With his other knee, he digs into the bed, working his way between my thighs. He pinches my nipple and clamps his hand over my cry of pain.

“Tell me where you were tonight,” he says. “But you better tell me now, because I’m not going to ask again.”

He leans over me till we’re nose to nose. He lifts his hand from my mouth.

“Five seconds,” he says.

Relax,
I think.
This is Jack.

“Wait—”

“Tell me now.”

“Just wait—”

He slams his hand over my mouth. My teeth tear at my lips.

“I don’t want to fucking wait,” he says.

It’s Jack,
I think again, as if this will save me. This is Jack, it’s okay for him to be here, he’s been here before, it will be fine, this is Jack...

He reaches between my legs and yanks my underwear aside.

“We never talked about this, did we?” he says. “But I bet it’s in the repertoire. You won’t even have to get your hands dirty.”

My heart careens against my ribs. My stomach sinks, then lurches upward as though we are riding a roller coaster in the darkness.

Jack has always known the way when he leads me to these places. But tonight he’s lost, bluffing, clumsy with need and anger. He’s too heavy. His hands are too hard. Under the weight of his body, I begin to struggle for air. I want him to get off, let me get a breath, slow down and give me a chance to follow.

He does none of those things.

He spits on his fingertips, smears this over his dick, and plunges inside me.

This is Jack,
I think helplessly,
this is Jack, this is Jack...

“Always playing, aren’t you. You think this is a game?” His head has been turned but now he looks at my face, my wide-open eyes. “Stop looking at me, fuck you—”

He lets go of my mouth. Withdraws for a second to flip me over. Then he’s back, between my legs, back inside me with his hip bones sharp against my ass. I sob his name, plead for him to slow down.

“Wait, wait—”

He cuts me off, his hand back in place to silence my cries and keep me from scrambling away. I curl my arm at my side, push up hard, trying to find some space for myself beneath him. It feels as though I’m trapped in the rubble of an earthquake, pinned beneath a collapsed wall. I can’t breathe, I can’t breathe.

“I waited all day. Waited for you to call. Waited for you to come over. But you had someplace else to be, didn’t you. Some other game to play.”

His thrusts grow harder, a bludgeon against my cervix. There is no room to adjust. No slowing him down, no pleasure in this pain. He is everywhere, crushing me. I can’t get my knees under me, can’t get a breath. In full panic mode, I gather my strength for one final push to get him off me. I bite, try to buck, reach back to rake my fingernails along his flank.
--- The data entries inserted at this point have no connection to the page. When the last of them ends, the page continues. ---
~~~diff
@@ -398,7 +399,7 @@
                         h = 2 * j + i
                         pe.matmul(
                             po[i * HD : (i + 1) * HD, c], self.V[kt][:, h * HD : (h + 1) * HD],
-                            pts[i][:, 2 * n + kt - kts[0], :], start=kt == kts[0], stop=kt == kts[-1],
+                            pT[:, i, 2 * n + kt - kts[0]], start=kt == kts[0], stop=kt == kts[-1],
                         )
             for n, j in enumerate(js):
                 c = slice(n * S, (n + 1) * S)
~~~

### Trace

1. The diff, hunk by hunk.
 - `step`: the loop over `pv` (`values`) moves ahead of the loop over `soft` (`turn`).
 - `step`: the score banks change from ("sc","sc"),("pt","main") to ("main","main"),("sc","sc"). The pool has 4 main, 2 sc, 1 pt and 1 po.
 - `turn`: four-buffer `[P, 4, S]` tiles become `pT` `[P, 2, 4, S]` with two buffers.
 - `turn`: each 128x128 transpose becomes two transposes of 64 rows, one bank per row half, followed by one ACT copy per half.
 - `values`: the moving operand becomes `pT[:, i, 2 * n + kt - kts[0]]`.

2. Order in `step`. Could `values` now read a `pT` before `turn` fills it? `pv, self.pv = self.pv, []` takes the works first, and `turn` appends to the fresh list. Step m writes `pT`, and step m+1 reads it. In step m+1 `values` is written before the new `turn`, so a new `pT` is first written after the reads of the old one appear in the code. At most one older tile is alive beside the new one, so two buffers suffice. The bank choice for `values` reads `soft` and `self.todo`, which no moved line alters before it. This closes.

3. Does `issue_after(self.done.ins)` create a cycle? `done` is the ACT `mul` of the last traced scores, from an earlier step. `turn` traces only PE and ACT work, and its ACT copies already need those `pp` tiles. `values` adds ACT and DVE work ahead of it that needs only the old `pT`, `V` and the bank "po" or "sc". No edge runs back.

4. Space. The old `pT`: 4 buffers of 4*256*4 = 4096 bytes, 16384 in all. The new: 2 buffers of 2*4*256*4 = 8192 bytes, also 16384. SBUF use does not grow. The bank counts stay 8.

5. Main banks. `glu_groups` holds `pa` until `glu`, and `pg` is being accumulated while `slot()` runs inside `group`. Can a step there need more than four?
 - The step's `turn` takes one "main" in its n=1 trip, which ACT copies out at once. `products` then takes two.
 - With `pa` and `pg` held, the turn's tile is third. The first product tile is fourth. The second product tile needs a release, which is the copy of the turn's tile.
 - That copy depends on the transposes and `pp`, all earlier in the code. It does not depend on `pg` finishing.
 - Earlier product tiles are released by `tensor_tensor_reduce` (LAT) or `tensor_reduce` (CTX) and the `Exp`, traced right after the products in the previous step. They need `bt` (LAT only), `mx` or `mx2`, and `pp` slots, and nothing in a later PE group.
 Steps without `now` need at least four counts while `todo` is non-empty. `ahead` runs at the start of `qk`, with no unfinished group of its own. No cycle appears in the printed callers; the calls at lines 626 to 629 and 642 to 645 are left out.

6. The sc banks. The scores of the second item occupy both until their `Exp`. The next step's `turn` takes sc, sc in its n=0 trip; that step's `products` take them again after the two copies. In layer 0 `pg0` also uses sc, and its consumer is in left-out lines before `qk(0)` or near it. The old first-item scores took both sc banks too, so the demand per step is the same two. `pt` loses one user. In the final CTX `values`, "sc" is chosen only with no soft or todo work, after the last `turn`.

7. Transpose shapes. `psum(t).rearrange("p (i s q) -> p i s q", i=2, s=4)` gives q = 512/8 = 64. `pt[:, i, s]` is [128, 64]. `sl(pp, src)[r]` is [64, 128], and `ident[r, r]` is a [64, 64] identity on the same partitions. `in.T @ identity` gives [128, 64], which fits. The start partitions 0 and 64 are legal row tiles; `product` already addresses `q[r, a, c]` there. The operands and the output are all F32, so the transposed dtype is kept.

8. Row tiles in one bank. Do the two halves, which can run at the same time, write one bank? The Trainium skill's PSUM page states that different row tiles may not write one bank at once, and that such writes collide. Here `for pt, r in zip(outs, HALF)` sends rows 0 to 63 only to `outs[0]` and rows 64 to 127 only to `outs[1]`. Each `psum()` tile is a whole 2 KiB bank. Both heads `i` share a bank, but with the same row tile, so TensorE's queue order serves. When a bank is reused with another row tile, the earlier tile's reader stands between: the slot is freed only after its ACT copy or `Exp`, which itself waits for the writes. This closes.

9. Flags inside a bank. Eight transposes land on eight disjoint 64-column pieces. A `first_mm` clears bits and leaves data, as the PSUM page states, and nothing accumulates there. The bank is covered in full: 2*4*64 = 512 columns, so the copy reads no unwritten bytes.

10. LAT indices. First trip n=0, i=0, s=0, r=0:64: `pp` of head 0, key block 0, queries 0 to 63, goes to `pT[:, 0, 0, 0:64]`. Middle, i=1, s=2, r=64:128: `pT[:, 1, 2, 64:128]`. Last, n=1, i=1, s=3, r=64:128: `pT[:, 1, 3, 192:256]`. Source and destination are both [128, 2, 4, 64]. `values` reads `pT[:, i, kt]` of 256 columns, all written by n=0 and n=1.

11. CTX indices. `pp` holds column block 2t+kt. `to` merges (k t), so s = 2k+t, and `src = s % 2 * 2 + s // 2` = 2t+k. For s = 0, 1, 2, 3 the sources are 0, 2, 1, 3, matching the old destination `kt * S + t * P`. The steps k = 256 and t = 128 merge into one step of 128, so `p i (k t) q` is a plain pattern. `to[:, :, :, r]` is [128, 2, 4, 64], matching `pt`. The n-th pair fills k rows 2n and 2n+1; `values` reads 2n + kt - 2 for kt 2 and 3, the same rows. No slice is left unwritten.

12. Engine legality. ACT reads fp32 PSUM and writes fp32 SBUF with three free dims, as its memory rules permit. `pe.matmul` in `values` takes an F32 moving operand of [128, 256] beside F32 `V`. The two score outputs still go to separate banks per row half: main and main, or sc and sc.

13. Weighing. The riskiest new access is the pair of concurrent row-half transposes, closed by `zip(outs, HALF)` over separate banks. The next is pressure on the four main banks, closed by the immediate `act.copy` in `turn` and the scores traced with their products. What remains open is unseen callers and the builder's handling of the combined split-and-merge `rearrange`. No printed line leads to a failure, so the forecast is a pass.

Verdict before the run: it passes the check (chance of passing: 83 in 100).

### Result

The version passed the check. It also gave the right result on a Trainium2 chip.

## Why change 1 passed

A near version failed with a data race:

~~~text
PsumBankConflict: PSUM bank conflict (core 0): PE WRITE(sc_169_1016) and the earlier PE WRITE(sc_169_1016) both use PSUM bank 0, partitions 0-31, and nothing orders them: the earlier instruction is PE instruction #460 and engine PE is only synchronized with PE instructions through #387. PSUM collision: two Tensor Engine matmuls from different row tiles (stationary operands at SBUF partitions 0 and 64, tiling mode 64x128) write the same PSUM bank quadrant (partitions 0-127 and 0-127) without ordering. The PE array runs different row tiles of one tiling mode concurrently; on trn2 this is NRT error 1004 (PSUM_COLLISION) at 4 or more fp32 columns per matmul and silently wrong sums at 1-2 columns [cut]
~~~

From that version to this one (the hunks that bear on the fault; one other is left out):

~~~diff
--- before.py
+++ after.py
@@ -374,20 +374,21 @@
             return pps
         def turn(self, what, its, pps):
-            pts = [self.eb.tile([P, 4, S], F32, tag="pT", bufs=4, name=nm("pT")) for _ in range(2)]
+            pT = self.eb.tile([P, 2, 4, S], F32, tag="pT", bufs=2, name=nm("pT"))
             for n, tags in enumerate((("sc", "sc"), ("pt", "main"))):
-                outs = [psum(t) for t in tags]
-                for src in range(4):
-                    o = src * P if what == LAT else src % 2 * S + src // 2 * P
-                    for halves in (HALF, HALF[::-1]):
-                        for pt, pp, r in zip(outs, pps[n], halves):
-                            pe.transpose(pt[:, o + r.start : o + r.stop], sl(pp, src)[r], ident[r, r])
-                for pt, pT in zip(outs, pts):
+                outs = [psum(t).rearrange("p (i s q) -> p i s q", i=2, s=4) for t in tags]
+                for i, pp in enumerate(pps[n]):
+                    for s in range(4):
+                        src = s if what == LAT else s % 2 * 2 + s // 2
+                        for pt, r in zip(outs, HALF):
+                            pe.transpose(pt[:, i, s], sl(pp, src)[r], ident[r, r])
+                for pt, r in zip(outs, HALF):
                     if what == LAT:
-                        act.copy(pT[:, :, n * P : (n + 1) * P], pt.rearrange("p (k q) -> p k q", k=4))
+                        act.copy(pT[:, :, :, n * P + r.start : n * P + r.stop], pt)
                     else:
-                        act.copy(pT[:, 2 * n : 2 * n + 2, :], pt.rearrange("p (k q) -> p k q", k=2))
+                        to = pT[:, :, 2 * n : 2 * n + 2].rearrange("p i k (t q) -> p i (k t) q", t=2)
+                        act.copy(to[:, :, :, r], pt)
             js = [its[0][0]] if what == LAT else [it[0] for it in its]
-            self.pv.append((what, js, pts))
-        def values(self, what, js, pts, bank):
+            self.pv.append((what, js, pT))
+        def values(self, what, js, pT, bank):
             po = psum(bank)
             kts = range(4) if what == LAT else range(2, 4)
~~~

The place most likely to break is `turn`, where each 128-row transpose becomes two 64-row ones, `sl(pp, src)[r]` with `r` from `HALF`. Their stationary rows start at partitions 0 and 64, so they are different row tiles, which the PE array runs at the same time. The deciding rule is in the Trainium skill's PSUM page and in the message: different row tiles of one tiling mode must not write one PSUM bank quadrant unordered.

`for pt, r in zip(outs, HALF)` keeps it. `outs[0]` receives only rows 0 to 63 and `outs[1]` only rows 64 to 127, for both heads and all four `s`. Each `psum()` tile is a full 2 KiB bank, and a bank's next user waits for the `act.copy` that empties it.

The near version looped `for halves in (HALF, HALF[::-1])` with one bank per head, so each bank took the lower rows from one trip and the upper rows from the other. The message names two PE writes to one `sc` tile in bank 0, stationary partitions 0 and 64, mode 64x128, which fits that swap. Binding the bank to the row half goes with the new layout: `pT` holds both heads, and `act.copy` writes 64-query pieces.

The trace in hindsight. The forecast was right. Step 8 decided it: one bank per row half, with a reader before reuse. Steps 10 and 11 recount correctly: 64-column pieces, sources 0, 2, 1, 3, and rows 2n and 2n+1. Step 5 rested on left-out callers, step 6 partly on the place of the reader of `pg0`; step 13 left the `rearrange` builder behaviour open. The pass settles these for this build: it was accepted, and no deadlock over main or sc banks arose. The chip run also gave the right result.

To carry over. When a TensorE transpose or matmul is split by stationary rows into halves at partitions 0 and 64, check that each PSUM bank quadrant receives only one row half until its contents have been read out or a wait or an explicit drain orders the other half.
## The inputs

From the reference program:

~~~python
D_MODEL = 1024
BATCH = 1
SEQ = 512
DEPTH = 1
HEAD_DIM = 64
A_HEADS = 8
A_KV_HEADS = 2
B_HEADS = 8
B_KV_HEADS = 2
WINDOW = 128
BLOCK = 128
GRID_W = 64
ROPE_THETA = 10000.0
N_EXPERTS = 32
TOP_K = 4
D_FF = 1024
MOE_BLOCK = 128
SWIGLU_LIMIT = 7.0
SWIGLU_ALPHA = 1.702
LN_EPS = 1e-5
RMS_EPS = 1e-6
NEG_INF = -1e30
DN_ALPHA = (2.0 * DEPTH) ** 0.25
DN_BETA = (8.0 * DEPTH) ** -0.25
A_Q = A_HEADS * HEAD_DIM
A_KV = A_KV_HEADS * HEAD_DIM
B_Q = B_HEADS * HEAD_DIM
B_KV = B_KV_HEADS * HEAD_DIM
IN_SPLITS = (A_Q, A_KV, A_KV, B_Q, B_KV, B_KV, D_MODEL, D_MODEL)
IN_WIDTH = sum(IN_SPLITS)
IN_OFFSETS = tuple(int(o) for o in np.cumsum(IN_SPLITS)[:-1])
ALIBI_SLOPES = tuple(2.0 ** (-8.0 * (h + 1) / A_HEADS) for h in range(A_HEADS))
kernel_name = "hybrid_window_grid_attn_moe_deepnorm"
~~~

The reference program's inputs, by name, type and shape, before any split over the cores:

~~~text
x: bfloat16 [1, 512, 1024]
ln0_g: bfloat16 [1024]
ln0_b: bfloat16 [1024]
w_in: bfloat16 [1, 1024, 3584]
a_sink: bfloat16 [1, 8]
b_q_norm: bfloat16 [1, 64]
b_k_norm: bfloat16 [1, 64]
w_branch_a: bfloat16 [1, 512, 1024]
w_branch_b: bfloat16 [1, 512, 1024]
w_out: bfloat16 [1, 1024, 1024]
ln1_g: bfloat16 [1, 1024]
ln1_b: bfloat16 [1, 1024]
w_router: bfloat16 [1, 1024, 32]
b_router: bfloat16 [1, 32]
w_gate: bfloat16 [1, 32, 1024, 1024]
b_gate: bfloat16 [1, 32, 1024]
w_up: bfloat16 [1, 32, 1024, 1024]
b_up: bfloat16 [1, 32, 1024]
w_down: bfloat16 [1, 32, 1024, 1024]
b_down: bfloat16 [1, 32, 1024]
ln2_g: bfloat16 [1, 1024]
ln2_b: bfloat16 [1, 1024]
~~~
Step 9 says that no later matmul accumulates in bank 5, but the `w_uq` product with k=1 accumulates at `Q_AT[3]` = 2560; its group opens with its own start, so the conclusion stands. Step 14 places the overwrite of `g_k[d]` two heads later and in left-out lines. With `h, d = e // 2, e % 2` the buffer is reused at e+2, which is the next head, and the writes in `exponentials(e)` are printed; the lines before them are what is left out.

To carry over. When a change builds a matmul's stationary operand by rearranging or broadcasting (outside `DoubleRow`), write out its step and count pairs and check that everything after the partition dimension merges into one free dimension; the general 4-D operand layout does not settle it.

He crushes my forearm with his hand, presses me into the bed.

I can’t breathe.

This is Jack...this is Jack...

The room begins to spin and collapse. Pinpoints of light burst in my eyes. I can’t fight anymore. He is huge, monstrous inside me, his nose at my cheek, one hand over my breast. It’s like a dream, a nightmare.

This is Jack, this is Jack, this is Jack...

He releases my mouth and I gasp. The air brings me the sweetest high, warm and liquid, an instant balm inside my aching chest. I gulp it like tequila and feel a similar flush of relief.

“That’s it,” he says as if to himself.

His thrusts lengthen. He pushes my thigh aside to give himself more room.

“I saw you tonight. Didn’t expect
that,
did you? What were you doing in my house that day, sneaking around?”

He pushes my hair aside, but small tendrils cling to my tears and fall into my mouth. The pain takes my breath away.

This is Jack, this is Jack...

“And what...the fuck...were you doing with
him
.”

His voice breaks, he’s crying. His cheek is wet, feverish against mine. He buries his nose at the side of my neck and inhales, wraps his arm around me as if one of us is drowning.

“I’m sorry, I’m sorry,” I tell him, but my voice is only a whisper and he’s too far gone to hear.

He comes inside me, crying, calling my name.